Brain growth patterns in 27 children with neurofibromatosis 1 (NF-1) (20 boys, aged 1.0-17.7 years; mean age, 8.8 years) were compared to 43 controls (22 boys, aged 0.1-17.7 years; mean age, 5.9 years) using magnetic resonance imaging (MRI) in a study at Children’s Medical Center, Hartford, Connecticut. Patients with NF-1 have a lateral volume expansion of the cerebral hemispheres, accounting for the characteristic megalencephaly, and an acceleration of brainstem growth rate, as measured by brainstem height, with increasing age. Significant morphometric changes compared to controls included a larger bicaudate width, biatrial width, biparietal diameter, iter measures, and descending sigmoid sinus. The regions showing increases in size and growth rate compared to controls are the parenchymal zones that correlate with high-signal T2-weighted lesions on MRI. These data show that patients with NF-1 have dynamic changes in brain morphometry with region-specific parenchymal overgrowth. [1]

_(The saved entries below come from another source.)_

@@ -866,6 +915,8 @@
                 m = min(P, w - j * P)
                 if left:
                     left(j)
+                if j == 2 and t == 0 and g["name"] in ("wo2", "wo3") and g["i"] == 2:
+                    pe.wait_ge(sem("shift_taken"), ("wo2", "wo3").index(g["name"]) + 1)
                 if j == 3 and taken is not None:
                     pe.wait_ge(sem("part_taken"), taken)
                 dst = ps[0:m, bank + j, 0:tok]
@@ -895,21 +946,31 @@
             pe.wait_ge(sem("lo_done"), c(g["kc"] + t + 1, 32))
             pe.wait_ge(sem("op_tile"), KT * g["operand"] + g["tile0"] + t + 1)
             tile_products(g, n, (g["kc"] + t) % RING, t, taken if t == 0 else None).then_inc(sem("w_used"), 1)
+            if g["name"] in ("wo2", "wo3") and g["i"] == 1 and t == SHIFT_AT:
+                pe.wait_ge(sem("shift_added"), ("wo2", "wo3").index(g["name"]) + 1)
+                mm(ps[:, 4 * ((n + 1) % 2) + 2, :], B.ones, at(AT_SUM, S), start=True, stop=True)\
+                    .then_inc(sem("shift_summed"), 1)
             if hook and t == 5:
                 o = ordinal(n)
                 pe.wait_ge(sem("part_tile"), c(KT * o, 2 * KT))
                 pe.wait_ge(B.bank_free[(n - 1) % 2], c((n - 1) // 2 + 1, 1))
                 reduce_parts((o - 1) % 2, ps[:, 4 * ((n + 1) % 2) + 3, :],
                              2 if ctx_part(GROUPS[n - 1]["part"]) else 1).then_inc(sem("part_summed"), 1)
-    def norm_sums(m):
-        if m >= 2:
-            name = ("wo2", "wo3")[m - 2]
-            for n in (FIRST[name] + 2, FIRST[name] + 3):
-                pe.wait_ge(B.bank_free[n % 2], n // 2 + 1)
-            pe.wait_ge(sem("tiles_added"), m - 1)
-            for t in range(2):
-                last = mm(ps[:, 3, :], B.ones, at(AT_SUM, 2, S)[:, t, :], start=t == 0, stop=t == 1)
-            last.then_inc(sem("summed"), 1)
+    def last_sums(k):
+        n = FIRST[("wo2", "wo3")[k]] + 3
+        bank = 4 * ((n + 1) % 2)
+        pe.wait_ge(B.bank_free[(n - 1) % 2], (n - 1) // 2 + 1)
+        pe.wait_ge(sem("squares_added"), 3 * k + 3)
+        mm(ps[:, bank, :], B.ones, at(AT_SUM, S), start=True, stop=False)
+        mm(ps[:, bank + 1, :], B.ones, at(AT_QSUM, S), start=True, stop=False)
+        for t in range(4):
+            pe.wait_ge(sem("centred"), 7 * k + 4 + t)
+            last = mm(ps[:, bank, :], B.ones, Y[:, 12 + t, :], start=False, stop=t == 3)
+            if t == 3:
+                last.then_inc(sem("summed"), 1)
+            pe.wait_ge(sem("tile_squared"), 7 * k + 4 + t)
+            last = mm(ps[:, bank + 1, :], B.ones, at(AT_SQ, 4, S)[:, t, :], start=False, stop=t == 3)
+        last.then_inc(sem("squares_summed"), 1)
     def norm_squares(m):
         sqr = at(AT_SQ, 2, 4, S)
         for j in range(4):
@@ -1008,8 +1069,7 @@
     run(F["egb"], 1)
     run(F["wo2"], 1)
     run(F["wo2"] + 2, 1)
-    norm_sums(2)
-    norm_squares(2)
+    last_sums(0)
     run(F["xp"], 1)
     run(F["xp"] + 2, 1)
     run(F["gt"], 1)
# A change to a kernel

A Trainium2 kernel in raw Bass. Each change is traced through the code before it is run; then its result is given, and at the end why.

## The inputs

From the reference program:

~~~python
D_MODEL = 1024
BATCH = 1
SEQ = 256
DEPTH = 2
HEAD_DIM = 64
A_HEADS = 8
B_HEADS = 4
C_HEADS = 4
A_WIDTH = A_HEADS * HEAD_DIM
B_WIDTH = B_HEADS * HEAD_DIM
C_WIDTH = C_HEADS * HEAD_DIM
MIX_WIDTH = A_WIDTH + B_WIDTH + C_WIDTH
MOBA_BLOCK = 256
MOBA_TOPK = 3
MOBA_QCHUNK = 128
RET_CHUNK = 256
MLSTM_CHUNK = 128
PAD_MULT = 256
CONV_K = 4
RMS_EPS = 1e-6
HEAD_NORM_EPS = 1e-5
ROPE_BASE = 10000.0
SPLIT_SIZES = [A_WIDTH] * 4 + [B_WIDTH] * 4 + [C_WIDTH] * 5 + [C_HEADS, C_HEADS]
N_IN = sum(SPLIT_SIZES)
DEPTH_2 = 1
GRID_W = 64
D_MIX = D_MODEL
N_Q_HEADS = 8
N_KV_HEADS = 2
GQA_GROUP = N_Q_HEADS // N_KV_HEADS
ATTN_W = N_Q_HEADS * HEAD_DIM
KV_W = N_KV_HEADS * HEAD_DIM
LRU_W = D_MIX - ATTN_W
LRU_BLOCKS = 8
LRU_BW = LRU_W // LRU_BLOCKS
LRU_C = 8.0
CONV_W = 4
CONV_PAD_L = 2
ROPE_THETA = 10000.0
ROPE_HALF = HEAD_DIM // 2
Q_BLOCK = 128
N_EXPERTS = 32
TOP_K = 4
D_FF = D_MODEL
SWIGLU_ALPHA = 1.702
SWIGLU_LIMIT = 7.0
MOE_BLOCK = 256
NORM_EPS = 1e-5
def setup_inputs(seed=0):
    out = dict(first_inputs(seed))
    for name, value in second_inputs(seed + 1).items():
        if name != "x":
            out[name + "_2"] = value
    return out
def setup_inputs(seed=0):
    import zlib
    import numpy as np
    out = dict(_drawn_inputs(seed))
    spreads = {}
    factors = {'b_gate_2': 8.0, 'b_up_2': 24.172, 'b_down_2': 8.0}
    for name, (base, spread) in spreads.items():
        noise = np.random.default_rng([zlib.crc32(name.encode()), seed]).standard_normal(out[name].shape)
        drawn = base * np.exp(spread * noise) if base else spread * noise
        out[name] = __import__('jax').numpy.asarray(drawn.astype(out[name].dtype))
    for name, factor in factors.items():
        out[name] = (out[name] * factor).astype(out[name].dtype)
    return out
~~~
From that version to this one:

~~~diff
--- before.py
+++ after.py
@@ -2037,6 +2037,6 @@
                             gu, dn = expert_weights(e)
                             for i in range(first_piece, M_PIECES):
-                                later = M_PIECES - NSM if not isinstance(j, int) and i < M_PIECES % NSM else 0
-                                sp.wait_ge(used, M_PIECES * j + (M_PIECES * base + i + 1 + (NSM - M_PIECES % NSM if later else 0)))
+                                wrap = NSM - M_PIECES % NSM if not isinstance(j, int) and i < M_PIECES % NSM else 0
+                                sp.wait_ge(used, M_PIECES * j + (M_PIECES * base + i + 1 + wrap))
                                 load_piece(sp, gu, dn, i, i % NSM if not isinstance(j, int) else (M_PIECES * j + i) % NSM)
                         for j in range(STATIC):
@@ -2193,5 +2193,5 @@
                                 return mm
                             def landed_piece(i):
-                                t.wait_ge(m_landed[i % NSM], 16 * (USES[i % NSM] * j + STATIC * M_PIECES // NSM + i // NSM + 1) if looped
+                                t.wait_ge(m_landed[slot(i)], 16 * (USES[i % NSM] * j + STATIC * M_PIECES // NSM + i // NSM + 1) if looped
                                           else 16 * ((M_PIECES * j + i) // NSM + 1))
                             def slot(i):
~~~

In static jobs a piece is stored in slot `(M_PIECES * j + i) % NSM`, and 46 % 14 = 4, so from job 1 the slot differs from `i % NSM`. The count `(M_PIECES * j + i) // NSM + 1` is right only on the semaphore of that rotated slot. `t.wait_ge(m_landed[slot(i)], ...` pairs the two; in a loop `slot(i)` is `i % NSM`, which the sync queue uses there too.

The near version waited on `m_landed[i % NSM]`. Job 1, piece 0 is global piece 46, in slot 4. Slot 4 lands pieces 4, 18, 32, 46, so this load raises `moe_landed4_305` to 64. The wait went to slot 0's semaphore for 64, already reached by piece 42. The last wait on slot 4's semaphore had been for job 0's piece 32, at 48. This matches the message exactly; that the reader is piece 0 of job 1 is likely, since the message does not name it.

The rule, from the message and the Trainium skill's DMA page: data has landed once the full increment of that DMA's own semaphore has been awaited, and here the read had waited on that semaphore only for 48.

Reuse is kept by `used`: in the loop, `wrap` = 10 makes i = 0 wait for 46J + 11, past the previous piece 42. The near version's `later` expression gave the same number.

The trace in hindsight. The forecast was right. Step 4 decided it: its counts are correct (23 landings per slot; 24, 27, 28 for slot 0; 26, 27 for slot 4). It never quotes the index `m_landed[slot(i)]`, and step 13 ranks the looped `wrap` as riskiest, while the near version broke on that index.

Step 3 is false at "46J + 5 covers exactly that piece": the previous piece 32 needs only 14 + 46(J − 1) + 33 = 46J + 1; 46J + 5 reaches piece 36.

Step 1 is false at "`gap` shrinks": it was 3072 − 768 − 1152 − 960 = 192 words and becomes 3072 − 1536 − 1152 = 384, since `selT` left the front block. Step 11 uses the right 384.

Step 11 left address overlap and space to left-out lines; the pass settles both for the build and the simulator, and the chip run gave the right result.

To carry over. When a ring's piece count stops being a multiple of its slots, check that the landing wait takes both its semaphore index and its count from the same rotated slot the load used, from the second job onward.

COMMENT. Neurofibtomatosis 1 (NF-1), a genetic autosomal dominant disorder, characterized by cafe-au-lait macules, skin freckling, Lisch nodules, and an increased risk of benign and malignant tumors, is frequently associated with learning disabilities and attention deficit disorder. In an editorial [2], the relationship of the brain morphometric changes and neurofibromin (NF1 gene protein) to learning disabilities, UBO formation, and brainstem gliomas in NF-1 is discussed. Gutmann DH et al [3] have identified a protein isoform of the NF1 gene, exon 9a neurofibromin, localized in the cytoplasm of forebrain neurons, and first detected after postnatal day 2. The function of this neuron-specific isoform in the developing brain remains to be determined.